Chamberlain takes reins for Unionville Fair

Replaces Shea who oversaw move to Willowdale, addition of Rodeo and more


Outgoing Unionville Fair President Jayne Shea hands off the gavel to new President Danielle Chamberlain, who will now lead the event. A Unionville staples since starting in 1924, the fair promises to be even bigger and better in the fall of 2014.

EAST MARLBOROUGH — From being at point of crisis, to again being a thriving community event, the Unionville Fair is saying farewell and “Thank You” to one leader and welcoming a new one.

The Unionville Community Fair has been moving up and moving ahead for the past seven years under the leadership of President, Jayne Shea. But Shea has decided to step aside and Danielle Chamberlain will take the reins to lead starting with 2014 and beyond.

The Fair was founded in 1924 by a teacher at Unionville High School as a farm show, and the Unionville Community Fair has seen its ups and downs over the years, finally facing a real crisis when it appeared to be losing its location: Unionville High School. At the start of Shea’s Presidency, in 2007, when facing a loss of its home because of the then-pending renovation project at Unionville High School, as well as dwindling volunteers and a divided community spirit, Shea was quoted in a local publication as saying she hoped the negative spirit would take a positive turn.

In 2008, Shea’s determination and positive encouragement led the movement, taking the fair to its new home on the Willowdale Steeple Chase property behind Landhope Farms,while rallying a throng of new volunteers with fresh ideas for entertainment, including the introduction of the Denim and Diamonds Dinner and Auction and most recently, the widely popular Willowdale Pro Rodeo.

But after making the Fair bigger and better than ever — just a few years after its very future was in doubt — Shea decided the time had come to hand things over to a new leader, but one who has played a key role in the resurgence of the event over the past few years.
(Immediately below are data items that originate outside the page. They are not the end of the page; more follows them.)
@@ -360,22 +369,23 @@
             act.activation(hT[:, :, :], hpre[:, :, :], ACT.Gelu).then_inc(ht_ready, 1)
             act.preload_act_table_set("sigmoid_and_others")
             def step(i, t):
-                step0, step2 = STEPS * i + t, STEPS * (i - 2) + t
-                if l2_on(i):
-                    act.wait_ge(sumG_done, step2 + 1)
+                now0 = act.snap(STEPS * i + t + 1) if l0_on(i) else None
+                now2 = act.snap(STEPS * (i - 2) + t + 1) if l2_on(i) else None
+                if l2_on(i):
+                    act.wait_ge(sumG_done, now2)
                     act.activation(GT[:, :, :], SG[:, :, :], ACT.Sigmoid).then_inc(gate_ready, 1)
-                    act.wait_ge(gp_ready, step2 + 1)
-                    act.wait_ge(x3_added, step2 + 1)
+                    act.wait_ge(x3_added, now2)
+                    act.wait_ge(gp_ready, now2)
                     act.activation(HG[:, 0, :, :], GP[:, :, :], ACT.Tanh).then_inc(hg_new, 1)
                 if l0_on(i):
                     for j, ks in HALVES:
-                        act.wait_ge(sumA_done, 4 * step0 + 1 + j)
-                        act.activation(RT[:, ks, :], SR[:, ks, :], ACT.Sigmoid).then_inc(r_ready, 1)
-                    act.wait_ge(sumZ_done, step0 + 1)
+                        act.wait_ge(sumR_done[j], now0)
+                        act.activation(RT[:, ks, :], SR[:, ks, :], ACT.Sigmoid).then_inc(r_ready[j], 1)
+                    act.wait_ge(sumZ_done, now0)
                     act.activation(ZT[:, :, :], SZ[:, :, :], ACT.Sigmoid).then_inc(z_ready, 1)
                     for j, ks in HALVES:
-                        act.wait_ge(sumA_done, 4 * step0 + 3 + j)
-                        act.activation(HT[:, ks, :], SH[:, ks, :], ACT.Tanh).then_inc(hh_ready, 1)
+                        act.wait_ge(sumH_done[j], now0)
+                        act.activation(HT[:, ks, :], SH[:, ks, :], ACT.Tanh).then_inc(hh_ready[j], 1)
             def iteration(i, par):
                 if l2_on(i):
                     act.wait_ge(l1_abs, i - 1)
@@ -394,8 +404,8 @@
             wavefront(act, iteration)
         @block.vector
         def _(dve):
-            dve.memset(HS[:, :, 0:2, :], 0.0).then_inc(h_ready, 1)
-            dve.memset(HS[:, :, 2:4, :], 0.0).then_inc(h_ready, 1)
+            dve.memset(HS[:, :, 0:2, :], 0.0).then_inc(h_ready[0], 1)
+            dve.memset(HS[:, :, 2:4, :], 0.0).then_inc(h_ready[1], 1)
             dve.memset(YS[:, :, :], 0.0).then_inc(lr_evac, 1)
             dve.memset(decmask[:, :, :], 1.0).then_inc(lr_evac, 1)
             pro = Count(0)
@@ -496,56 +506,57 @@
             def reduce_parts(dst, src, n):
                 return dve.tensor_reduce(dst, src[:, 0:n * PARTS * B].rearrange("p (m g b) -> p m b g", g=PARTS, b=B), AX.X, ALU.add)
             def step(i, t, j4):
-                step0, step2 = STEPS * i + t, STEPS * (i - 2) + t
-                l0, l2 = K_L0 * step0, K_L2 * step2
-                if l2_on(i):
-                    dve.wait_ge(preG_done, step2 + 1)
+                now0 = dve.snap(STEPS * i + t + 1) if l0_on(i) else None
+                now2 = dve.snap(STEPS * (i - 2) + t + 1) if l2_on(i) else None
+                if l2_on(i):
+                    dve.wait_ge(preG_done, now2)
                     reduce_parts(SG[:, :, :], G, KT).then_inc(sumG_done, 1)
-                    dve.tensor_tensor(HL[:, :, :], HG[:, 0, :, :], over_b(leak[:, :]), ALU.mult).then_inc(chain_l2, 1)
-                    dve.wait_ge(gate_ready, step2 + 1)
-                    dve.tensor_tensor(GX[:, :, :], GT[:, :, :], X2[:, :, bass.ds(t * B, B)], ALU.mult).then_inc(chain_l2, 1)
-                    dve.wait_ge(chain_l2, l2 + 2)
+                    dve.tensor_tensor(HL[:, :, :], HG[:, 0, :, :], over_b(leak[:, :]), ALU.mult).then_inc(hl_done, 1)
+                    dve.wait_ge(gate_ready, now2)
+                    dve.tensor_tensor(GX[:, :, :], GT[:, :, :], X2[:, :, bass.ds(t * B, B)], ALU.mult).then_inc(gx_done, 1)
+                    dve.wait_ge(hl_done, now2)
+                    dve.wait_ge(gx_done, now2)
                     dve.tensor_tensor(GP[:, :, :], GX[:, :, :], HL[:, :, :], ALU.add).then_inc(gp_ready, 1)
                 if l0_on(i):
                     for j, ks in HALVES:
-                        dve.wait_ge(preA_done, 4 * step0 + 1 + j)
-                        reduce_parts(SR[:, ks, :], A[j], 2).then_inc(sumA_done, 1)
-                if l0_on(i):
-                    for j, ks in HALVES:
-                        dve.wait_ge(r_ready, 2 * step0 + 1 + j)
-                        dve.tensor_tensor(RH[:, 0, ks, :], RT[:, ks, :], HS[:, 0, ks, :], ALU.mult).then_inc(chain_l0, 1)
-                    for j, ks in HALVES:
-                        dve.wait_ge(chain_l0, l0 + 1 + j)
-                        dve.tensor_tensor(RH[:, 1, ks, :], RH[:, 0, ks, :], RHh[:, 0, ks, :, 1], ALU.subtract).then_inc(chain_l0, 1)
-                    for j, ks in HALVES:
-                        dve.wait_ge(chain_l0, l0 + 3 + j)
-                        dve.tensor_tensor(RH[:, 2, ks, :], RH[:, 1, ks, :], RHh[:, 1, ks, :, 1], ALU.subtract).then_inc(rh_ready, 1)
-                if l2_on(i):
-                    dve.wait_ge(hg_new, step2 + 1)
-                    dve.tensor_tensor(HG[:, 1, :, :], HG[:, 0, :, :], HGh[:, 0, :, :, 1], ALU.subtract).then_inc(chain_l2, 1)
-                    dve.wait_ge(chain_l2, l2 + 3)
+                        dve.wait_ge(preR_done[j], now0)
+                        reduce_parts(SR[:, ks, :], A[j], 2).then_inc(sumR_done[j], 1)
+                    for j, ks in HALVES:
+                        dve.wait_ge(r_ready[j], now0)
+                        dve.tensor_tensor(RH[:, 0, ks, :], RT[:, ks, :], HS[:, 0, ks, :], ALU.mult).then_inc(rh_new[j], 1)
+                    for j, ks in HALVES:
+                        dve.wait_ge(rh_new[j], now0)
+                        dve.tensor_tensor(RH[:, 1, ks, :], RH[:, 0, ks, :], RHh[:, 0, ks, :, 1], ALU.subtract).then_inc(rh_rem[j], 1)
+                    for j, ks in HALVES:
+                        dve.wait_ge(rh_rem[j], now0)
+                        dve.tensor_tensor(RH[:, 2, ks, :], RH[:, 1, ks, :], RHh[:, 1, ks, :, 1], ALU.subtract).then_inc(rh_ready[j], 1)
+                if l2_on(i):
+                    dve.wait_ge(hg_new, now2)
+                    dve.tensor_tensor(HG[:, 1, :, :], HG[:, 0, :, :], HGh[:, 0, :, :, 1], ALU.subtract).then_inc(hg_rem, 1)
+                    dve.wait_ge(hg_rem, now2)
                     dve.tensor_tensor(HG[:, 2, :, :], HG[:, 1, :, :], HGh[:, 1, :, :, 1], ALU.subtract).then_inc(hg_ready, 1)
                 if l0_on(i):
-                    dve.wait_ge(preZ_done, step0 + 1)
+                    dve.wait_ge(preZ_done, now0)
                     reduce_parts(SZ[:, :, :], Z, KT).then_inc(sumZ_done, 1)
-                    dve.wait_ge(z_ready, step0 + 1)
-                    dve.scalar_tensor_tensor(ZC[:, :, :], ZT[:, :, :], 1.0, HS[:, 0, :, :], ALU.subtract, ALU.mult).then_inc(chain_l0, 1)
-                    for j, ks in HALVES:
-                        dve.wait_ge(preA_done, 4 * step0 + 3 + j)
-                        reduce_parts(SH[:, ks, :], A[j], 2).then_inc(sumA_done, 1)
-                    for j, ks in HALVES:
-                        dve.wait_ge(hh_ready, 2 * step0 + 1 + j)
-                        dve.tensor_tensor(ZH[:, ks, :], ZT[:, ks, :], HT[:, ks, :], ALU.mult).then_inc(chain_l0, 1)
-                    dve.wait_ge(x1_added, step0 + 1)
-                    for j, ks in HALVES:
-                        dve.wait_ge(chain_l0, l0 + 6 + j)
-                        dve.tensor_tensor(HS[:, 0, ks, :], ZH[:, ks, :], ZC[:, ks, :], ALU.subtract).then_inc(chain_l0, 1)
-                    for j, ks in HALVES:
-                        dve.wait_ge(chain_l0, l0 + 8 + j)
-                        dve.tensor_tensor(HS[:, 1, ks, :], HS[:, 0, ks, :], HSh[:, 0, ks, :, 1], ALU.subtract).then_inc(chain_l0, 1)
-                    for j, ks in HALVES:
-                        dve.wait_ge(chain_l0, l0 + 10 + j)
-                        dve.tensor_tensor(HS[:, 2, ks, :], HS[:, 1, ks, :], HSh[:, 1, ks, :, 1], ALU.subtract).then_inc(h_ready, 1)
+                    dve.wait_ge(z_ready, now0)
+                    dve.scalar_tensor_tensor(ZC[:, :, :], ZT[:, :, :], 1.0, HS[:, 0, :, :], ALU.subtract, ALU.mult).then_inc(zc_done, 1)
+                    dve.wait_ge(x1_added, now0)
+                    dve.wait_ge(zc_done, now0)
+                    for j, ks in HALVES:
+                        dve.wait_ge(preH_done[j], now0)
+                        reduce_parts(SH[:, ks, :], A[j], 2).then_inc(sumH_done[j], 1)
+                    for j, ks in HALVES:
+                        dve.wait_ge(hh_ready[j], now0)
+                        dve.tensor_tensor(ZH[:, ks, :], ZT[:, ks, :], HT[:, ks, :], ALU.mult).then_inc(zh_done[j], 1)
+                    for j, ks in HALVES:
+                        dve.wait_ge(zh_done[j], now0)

Chamberlain, who has worked beside Shea for the past six years, said she feels ready to take up the challenge.  She says she comes with eyes wide open to the challenges ahead. Born and raised in Lancaster County, she attended the West Lampeter Fair and developed a strong love for agriculture and community.

Here, she’s directed youth handcrafts, been sponsorship chair and on the Unionville Community Fair’s Board of Directors for the past six years. She and her family have been entering their items in the fairs contests for many years, and hold the titles of the Family Award, the Youth Award and the Robert Struble Award.

Chamberlain says she has a lot of ideas but needs volunteers from the community to bring those ideas to fruition. She plans to concentrate on education by having an on-site mobile agriculture lab for class trips and to carry on the “green” theme by promoting recycling.

Chamberlain sees the fair as an “institution whose role is to teach our youth about the importance of agriculture and the vital role we play in understanding and protecting our local farms.”